終末の異世界と大罪のグリモワール ~英霊は異世界で斯く戦えり~

桜葉

第五章80 砂塵の先にあるもの

「これが貴方の戦い方なのですね、航大さん」

 神谷 航大が持つ深層の世界。
 そこは異世界と異世界が混在する不思議な空間であった。

 帝国ガリアで長い眠りにつくことを余儀なくされた航大は、自らの内で息づく女神・シュナと共に試練という名の鍛錬を行っていた。何の力も持たない航大が対峙するのは、自分の内に潜む闇の権化である『影の王』だった。

 影の王は航大が持つ負を具現化した存在であり、非情に好戦的で口も悪い。航大を圧倒する力を持ち得ており、これまでの航大では手も足も出ない相手であった。

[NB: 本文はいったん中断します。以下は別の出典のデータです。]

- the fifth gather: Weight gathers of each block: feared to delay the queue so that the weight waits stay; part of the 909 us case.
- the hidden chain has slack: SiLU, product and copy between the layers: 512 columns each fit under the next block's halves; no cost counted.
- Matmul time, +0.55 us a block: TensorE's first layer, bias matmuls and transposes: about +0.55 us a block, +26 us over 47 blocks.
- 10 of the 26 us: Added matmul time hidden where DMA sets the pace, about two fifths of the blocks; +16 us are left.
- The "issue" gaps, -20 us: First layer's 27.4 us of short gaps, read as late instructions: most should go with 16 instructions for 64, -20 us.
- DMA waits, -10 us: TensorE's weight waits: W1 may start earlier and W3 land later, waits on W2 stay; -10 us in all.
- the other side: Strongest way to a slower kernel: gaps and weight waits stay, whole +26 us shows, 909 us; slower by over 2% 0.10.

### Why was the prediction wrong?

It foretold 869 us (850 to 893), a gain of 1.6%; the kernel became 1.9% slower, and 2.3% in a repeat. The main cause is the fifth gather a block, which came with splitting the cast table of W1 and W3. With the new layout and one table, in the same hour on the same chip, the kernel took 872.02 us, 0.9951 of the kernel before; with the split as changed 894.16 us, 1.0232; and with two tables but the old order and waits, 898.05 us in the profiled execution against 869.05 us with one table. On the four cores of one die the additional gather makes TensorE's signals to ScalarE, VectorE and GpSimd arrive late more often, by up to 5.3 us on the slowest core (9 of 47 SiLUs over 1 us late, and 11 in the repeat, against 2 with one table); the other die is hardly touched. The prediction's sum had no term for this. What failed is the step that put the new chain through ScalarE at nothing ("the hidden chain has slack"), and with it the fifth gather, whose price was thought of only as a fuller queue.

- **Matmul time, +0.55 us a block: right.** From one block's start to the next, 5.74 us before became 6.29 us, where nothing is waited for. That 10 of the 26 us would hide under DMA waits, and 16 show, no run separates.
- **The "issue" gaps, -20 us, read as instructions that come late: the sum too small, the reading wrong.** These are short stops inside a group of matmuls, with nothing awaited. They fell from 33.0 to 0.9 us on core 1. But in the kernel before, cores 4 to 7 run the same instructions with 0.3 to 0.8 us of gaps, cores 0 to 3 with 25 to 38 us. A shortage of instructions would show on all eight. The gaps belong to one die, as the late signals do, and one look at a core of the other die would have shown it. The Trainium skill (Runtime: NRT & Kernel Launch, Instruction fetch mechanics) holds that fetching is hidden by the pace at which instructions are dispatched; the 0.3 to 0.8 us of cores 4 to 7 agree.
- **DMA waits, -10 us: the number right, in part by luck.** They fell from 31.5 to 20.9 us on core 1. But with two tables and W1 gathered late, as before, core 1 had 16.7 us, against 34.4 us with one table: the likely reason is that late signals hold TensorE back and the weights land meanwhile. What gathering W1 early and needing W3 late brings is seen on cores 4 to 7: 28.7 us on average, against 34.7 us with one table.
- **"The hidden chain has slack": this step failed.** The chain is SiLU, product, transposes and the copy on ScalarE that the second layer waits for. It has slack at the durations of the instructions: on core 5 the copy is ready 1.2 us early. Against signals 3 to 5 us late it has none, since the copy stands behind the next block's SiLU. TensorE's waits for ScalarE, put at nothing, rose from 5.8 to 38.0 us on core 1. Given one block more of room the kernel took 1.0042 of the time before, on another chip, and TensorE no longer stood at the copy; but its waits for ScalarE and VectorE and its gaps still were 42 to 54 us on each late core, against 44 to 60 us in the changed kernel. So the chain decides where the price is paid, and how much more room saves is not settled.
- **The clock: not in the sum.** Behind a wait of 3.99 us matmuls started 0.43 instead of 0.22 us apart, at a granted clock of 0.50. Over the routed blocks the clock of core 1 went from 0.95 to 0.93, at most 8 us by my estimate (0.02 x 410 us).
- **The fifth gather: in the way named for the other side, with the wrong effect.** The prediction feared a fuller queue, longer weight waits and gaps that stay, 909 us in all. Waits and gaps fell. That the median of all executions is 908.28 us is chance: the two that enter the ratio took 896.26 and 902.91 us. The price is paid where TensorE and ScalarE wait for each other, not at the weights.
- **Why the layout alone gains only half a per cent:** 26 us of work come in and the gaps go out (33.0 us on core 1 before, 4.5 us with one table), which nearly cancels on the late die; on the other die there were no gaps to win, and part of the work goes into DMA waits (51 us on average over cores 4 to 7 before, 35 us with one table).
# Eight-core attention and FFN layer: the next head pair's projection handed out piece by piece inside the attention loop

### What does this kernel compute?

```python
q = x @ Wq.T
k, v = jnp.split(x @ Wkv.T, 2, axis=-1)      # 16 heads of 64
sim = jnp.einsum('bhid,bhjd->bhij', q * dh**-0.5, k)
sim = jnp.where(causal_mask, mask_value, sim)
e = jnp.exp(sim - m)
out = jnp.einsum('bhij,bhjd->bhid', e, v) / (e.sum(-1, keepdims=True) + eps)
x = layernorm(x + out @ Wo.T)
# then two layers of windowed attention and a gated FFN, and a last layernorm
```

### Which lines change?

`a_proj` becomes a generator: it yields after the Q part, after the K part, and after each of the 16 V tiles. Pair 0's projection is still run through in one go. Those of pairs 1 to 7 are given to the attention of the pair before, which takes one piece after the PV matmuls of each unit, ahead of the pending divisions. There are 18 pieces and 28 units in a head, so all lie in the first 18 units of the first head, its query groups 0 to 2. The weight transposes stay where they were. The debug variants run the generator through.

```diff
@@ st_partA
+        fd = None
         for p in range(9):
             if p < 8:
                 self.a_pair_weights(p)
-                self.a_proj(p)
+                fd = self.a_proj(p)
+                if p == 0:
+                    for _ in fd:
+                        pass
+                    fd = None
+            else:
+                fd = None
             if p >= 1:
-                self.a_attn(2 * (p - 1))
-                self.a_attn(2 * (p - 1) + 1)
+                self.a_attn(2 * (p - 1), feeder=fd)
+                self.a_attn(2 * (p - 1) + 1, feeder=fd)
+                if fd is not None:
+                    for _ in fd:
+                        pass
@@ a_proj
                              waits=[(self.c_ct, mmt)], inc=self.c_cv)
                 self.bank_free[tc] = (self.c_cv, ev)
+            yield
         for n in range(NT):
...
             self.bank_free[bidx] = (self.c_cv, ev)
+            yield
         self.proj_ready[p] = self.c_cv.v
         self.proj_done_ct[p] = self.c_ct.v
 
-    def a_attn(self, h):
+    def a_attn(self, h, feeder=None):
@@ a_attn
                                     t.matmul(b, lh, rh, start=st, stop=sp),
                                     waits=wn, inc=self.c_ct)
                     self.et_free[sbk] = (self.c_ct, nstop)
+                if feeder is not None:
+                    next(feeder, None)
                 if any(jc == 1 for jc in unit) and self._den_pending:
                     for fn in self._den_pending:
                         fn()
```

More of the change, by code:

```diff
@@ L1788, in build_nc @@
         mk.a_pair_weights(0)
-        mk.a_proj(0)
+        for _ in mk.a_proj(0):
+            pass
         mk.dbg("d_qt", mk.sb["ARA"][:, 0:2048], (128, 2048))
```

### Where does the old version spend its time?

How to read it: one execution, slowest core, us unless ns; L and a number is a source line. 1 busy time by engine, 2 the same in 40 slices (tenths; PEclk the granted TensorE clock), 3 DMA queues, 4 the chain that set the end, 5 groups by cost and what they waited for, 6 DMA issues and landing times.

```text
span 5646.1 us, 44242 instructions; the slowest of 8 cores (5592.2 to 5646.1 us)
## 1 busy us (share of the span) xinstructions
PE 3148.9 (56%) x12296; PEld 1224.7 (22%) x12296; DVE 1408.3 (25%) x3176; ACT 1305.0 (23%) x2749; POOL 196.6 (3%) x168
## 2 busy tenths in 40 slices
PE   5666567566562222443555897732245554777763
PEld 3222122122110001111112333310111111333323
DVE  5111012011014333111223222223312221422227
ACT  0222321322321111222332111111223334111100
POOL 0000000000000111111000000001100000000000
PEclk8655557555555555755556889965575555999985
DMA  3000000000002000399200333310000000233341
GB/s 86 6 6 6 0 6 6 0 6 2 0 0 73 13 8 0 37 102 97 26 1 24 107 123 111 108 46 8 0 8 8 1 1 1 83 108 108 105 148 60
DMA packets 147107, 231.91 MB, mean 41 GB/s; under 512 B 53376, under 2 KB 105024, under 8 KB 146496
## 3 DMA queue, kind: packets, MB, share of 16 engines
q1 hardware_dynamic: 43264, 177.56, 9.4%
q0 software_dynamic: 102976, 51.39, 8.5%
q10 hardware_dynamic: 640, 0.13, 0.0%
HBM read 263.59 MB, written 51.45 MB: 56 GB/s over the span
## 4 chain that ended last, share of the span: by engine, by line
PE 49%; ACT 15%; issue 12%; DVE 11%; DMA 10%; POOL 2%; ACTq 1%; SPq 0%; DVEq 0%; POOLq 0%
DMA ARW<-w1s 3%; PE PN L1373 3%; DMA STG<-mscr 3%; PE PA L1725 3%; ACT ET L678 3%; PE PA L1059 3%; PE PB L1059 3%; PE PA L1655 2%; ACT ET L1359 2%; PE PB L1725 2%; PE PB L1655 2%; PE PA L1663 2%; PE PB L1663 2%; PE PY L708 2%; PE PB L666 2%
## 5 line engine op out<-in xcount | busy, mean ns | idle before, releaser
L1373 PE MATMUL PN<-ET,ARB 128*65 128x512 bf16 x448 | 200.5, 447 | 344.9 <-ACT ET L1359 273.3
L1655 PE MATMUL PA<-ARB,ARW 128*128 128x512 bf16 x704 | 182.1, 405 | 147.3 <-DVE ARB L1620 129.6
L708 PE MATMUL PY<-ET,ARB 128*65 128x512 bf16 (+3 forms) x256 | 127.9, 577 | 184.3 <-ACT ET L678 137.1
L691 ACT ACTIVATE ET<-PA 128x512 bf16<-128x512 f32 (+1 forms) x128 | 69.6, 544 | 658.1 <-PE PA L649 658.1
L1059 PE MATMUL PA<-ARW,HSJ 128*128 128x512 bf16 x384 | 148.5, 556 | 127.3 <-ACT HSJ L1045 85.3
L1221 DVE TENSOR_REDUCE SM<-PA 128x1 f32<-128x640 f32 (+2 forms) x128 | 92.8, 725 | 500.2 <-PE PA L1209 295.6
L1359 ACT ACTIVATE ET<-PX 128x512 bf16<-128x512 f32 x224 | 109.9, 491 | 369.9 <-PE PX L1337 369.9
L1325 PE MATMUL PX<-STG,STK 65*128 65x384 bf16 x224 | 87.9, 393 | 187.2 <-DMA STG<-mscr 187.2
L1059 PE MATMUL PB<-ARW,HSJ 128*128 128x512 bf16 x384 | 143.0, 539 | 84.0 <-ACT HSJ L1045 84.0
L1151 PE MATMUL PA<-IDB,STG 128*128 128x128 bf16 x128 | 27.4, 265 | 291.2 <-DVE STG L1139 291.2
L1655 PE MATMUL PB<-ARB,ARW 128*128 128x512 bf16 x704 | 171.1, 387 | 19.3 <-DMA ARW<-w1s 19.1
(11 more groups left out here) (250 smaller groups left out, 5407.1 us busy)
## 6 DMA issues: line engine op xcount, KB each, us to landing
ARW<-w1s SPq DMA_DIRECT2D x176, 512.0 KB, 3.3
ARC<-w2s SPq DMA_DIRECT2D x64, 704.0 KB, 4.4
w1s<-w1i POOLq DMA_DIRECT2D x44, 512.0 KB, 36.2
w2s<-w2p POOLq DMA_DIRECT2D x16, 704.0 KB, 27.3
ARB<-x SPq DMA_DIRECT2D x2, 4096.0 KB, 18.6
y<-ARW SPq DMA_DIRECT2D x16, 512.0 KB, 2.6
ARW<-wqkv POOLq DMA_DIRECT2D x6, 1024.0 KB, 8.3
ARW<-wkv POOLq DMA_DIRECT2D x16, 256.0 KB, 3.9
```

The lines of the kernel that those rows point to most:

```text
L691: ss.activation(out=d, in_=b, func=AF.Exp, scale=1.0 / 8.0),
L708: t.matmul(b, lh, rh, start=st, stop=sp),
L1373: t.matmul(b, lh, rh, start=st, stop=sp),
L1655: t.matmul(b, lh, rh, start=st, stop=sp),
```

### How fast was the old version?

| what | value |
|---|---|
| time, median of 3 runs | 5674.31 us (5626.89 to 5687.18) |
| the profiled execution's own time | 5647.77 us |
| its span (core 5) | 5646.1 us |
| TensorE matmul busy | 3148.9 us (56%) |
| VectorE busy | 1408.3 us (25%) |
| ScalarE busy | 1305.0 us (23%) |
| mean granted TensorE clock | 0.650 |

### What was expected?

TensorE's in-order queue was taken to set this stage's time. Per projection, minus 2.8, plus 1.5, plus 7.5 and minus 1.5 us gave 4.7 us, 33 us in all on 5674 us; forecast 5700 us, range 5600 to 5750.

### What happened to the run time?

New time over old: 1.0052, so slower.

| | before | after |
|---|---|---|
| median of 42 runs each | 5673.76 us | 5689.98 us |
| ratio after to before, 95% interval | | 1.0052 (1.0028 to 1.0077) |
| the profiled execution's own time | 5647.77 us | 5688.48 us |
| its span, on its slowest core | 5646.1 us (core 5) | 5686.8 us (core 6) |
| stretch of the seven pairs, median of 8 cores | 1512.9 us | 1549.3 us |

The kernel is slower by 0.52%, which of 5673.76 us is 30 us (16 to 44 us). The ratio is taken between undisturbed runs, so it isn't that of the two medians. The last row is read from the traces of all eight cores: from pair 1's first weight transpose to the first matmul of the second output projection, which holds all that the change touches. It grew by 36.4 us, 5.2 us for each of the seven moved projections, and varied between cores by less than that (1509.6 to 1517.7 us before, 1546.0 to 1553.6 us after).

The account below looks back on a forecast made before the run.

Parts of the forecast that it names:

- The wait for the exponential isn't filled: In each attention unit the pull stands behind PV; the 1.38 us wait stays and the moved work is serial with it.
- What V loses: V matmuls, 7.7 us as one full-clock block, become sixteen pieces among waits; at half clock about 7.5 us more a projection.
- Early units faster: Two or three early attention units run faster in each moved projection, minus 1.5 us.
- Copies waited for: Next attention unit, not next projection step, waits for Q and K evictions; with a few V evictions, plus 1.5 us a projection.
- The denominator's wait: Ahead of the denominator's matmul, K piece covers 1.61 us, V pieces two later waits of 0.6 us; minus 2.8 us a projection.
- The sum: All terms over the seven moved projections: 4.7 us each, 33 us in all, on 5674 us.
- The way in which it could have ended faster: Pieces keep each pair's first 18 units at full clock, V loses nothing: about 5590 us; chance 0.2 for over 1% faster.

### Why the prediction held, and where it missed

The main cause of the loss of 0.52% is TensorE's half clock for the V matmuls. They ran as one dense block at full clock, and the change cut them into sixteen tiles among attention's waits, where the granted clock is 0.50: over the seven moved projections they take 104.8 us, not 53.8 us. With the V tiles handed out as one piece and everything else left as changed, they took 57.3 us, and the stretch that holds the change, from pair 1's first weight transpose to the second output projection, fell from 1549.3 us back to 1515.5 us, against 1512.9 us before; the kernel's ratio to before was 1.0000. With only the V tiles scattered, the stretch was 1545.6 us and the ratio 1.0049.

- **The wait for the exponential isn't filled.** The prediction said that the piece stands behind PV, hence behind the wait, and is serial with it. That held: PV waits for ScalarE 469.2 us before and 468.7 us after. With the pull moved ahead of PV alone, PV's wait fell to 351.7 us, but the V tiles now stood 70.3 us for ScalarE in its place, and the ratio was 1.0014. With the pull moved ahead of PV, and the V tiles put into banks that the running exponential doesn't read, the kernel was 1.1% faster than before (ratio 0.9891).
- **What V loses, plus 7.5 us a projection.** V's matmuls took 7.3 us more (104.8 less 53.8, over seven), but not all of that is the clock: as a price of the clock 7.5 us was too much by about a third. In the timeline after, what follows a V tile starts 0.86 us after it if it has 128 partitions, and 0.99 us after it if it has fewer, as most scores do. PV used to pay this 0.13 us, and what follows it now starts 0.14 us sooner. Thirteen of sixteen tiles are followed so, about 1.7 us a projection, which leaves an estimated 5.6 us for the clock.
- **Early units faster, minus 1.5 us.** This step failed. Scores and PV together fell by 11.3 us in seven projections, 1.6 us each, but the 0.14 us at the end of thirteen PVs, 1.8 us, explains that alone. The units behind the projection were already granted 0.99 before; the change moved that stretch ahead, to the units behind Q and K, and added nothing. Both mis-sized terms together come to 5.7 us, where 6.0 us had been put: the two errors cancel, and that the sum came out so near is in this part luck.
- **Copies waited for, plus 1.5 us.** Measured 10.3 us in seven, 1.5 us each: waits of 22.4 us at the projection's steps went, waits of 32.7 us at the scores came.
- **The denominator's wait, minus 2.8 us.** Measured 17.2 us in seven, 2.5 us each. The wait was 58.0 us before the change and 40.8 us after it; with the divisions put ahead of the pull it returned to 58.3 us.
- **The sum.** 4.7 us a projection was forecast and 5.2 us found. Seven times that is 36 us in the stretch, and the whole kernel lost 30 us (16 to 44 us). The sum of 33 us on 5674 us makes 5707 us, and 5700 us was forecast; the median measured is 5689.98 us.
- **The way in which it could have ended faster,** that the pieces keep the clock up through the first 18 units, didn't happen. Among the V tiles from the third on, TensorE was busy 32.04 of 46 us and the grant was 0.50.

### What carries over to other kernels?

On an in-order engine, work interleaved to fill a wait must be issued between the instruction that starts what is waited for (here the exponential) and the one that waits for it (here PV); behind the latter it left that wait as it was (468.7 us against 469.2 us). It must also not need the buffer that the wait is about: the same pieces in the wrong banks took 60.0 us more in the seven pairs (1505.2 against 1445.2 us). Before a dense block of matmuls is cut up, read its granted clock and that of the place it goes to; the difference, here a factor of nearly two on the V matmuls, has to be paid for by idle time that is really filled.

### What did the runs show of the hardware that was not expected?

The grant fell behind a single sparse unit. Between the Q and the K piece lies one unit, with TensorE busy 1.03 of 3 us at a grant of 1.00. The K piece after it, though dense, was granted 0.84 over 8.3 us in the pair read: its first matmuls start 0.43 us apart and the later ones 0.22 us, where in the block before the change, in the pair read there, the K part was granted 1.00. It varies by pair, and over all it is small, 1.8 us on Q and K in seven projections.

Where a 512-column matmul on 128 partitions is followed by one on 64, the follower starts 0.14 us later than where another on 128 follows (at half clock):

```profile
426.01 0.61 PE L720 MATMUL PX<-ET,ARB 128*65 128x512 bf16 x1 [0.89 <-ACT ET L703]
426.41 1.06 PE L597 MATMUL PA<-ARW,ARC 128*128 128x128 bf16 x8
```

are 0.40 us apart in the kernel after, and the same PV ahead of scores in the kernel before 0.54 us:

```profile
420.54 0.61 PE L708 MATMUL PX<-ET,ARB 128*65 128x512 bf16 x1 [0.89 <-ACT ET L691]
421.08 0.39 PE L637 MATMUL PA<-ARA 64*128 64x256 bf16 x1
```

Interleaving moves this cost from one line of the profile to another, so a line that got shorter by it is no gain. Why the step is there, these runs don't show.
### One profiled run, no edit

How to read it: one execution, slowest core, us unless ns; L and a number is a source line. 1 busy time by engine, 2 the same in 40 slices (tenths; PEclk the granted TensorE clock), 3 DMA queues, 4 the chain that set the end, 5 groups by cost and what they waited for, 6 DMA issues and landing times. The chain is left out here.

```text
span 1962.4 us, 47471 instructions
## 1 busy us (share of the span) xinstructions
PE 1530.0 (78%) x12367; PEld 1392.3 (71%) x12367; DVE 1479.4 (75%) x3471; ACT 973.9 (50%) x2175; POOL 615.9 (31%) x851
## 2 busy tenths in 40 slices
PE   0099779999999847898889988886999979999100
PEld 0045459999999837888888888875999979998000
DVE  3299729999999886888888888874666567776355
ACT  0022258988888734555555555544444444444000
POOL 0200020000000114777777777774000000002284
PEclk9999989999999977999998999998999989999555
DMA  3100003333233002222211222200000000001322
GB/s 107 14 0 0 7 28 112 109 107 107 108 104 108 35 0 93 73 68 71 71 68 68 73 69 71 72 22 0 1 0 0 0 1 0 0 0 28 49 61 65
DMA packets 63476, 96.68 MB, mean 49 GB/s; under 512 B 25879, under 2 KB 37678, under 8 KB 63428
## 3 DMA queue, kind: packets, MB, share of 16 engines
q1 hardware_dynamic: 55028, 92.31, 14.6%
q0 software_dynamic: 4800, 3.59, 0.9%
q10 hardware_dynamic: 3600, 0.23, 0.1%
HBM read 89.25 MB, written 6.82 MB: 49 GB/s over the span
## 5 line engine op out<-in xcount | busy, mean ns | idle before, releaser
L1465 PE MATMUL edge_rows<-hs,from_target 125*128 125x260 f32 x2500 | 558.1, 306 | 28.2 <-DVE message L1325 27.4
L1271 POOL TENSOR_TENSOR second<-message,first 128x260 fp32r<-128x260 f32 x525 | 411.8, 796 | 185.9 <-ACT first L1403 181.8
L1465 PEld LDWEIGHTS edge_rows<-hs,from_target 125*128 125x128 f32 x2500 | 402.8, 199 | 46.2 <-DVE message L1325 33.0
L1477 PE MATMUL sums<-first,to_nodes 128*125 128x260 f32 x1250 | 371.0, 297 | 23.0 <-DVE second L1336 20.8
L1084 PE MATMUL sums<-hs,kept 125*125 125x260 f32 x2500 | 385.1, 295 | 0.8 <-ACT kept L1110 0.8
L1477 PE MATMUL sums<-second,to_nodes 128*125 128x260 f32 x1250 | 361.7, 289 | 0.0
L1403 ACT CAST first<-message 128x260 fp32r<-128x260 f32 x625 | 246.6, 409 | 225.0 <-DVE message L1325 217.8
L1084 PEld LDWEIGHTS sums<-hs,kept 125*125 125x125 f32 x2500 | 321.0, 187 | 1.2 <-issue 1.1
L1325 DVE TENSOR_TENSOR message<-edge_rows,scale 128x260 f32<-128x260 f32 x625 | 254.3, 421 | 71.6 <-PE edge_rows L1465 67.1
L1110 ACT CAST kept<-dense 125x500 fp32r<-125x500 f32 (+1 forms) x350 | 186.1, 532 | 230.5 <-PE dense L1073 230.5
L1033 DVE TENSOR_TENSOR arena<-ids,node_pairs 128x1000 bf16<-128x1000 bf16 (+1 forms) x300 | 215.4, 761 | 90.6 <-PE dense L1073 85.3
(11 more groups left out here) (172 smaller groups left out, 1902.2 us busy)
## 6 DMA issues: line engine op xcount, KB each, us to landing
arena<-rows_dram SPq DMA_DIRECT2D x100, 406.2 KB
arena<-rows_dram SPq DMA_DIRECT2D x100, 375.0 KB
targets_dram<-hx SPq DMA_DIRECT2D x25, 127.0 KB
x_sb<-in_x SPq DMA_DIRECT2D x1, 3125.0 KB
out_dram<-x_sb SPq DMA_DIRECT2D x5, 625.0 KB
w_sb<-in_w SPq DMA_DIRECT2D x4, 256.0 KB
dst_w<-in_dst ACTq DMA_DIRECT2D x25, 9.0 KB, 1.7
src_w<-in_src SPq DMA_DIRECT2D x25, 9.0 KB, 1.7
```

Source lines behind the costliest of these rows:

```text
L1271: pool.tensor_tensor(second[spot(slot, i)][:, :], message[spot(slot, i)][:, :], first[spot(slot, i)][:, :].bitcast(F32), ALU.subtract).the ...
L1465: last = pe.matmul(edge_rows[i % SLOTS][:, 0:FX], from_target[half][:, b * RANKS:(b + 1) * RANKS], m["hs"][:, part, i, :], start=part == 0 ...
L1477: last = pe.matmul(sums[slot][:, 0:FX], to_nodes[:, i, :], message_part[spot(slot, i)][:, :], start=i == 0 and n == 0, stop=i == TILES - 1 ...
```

 これからの戦いにおいて、女神・シュナは航大に対して更なる成長が必要であると考えていた。いくら女神の力を保有していようとも、それを使いこなすだけの基礎能力が賭けているのではお話にならない。

 そこで女神・シュナが深層世界で航大に課した試練、それが影の王を自らの力で倒すことであった。

「これが……俺の力……?」

 影の王と一騎打ちで戦うこととなった航大。

 しかし、少し前までただの一般人であった彼に影の王を倒すことなどできず、深層世界では敗北の連続であったのだが、それでも諦めず航大は影の王に対して挑み続けた。シュナの助言もあり、成長を続けた航大は新たな戦い方と会得するのと共に影の王を討ち倒すことに成功したのであった。

「やりましたね、航大さん。紛れもなく、その力は貴方のものです」

「お、おう……」

「どうしました? あまり嬉しそうではありませんが?」

「……そんなことないよ、シュナ。俺は今、すごく嬉しい」

 航大の眼前には大の字で倒れ伏す影の王の姿があった。
 風と雷を融合させその身に纏うことで、瞬間的に凄まじい速度を手に入れる武装魔法・風雷装填。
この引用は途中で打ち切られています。